Diese Geschichten beobachte ich immer wieder!! Die ältere Schwester, die den kleineren Bruder allzeit niedermacht. Sie macht dann den guten Weg ins Erwachsenenleben, der kleine Junge hat es sehr schwerer, gut ins Erwachsenen-Leben zu kommen.
All diese Überlegungen bzgl. Zurücknahme müssen vor solchen Bildern gesehen werden.
Wie sieht es heute aus, FERN von diesen Kindergeschichten??
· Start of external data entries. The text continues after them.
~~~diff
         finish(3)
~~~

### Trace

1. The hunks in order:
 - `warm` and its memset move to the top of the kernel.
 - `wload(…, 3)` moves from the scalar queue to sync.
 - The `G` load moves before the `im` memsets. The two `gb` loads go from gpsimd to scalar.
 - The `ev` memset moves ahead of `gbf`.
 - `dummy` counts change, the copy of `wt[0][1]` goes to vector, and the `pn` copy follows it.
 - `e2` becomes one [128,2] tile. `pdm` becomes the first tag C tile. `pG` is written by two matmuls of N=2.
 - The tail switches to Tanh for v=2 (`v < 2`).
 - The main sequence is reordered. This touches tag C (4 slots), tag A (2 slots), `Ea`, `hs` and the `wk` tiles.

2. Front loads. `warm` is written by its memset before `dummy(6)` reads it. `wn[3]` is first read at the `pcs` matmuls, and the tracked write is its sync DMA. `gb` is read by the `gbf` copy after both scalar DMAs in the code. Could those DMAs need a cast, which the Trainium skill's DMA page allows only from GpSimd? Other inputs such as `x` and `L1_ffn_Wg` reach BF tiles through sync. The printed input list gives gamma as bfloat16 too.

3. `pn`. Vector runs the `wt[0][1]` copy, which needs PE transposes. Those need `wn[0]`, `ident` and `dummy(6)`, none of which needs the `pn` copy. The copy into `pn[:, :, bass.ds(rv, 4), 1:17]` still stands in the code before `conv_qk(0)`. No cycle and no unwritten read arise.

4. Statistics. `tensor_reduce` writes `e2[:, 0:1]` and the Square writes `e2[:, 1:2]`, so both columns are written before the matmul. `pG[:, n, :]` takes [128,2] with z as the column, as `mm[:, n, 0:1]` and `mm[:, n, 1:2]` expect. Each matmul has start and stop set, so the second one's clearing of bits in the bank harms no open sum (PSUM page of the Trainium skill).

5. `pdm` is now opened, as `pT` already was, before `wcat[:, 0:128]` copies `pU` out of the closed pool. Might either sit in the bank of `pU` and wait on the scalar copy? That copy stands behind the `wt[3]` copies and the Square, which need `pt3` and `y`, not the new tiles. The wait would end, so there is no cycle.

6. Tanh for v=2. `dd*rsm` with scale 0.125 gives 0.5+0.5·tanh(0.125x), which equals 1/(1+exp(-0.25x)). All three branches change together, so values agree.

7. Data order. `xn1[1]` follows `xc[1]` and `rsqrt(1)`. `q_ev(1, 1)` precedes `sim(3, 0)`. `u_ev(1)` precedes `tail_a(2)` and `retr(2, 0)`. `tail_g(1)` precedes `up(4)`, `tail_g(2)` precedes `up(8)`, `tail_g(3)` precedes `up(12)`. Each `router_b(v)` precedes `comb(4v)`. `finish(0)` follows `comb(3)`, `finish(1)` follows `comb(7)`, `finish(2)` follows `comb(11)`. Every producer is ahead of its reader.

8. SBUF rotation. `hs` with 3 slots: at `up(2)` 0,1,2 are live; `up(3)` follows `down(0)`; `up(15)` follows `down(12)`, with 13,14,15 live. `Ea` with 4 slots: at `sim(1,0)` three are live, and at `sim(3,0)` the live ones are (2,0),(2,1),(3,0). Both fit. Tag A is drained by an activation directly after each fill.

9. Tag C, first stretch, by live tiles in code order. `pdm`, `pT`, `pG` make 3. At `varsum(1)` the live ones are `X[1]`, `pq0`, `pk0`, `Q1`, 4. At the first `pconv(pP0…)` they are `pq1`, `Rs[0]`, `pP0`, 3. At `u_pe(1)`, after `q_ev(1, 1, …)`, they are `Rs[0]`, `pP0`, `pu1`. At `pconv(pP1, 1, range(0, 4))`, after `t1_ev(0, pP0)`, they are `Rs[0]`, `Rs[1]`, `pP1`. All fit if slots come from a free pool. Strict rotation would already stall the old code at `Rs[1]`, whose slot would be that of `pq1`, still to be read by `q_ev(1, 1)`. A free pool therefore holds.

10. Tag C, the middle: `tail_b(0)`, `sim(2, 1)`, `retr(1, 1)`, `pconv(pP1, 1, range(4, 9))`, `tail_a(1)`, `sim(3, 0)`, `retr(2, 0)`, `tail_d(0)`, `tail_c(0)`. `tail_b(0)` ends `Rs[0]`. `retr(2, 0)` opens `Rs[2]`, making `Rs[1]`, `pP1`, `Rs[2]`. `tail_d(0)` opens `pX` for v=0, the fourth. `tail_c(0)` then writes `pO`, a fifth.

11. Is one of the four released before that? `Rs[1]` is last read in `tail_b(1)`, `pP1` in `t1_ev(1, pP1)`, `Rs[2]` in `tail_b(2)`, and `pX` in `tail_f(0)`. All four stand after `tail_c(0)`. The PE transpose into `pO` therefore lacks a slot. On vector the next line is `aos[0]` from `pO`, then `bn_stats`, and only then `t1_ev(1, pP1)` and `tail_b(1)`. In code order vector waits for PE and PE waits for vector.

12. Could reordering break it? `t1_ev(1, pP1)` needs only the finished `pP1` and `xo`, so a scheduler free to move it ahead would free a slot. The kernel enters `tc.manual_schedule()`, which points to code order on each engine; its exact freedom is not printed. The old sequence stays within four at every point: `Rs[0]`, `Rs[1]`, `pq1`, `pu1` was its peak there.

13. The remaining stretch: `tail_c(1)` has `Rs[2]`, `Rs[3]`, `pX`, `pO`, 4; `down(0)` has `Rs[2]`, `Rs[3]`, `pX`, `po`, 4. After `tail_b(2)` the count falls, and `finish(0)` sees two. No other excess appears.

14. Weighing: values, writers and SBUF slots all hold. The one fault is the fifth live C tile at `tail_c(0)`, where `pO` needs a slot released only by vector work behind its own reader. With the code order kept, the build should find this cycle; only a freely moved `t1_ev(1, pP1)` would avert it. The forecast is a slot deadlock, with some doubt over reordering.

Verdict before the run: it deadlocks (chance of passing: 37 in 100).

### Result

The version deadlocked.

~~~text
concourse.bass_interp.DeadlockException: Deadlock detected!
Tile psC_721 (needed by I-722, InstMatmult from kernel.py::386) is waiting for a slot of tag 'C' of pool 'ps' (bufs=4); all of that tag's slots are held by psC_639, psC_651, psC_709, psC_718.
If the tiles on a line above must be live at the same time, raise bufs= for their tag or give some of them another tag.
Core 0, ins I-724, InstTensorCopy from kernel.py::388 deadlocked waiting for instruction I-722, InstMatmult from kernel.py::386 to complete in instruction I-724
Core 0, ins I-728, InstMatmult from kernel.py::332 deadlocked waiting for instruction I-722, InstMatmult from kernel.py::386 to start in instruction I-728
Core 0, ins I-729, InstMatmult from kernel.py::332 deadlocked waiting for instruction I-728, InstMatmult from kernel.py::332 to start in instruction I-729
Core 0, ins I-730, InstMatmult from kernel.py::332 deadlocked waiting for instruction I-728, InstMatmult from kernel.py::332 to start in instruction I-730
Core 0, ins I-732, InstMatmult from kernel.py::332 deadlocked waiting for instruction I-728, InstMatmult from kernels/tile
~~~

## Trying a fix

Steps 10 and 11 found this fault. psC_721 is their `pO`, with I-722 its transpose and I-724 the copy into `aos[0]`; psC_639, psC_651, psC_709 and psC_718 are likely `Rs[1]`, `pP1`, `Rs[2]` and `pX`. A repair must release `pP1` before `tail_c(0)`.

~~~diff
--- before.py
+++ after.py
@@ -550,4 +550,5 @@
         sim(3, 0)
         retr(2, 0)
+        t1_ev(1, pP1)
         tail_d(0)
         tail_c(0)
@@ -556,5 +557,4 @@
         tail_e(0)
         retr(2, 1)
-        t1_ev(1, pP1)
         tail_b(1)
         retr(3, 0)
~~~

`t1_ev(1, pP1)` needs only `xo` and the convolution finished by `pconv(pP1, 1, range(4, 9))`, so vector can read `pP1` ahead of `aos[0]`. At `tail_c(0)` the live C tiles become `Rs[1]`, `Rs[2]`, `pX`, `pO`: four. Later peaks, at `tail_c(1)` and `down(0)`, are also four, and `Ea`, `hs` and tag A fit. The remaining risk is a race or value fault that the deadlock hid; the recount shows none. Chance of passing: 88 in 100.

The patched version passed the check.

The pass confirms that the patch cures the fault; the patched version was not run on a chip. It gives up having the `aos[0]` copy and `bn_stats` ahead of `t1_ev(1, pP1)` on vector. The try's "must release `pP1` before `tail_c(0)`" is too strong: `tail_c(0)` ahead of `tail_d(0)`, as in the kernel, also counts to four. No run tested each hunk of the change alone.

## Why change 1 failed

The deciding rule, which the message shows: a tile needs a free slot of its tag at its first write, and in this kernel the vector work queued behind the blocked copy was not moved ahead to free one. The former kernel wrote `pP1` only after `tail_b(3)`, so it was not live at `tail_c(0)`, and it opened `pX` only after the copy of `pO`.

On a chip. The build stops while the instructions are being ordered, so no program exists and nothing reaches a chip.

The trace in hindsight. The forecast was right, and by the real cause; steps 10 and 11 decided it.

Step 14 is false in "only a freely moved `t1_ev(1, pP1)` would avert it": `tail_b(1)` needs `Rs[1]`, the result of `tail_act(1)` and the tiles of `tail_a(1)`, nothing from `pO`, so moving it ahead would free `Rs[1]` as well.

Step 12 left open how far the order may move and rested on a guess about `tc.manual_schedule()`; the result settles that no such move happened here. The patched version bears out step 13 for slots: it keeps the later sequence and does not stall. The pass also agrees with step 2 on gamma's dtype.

Ich bin nur ab und an hilfreich und verstehend Schwächeren gegenüber. Ihre Hilflosigkeit macht mich manchmal wütend. Ihr Nichthinzulernen, ihre Schwäche, ihre Antriebslosigkeit und ihr Blamen der Umstände.
Ich kenne ihre Geschichte nicht. Weiß nicht, wieso das dahin führte wie es jetzt ist.
Ich helfe gerne, wenn ich Bereitschaft sehe, sich selbst aus dem Dreck zu ziehen.
Was soll ich sagen?
Hilfsbereitschaft im übrigen hat ja auch manchmal deutlich negative Seiten, die man so nicht ohne weiteres sieht.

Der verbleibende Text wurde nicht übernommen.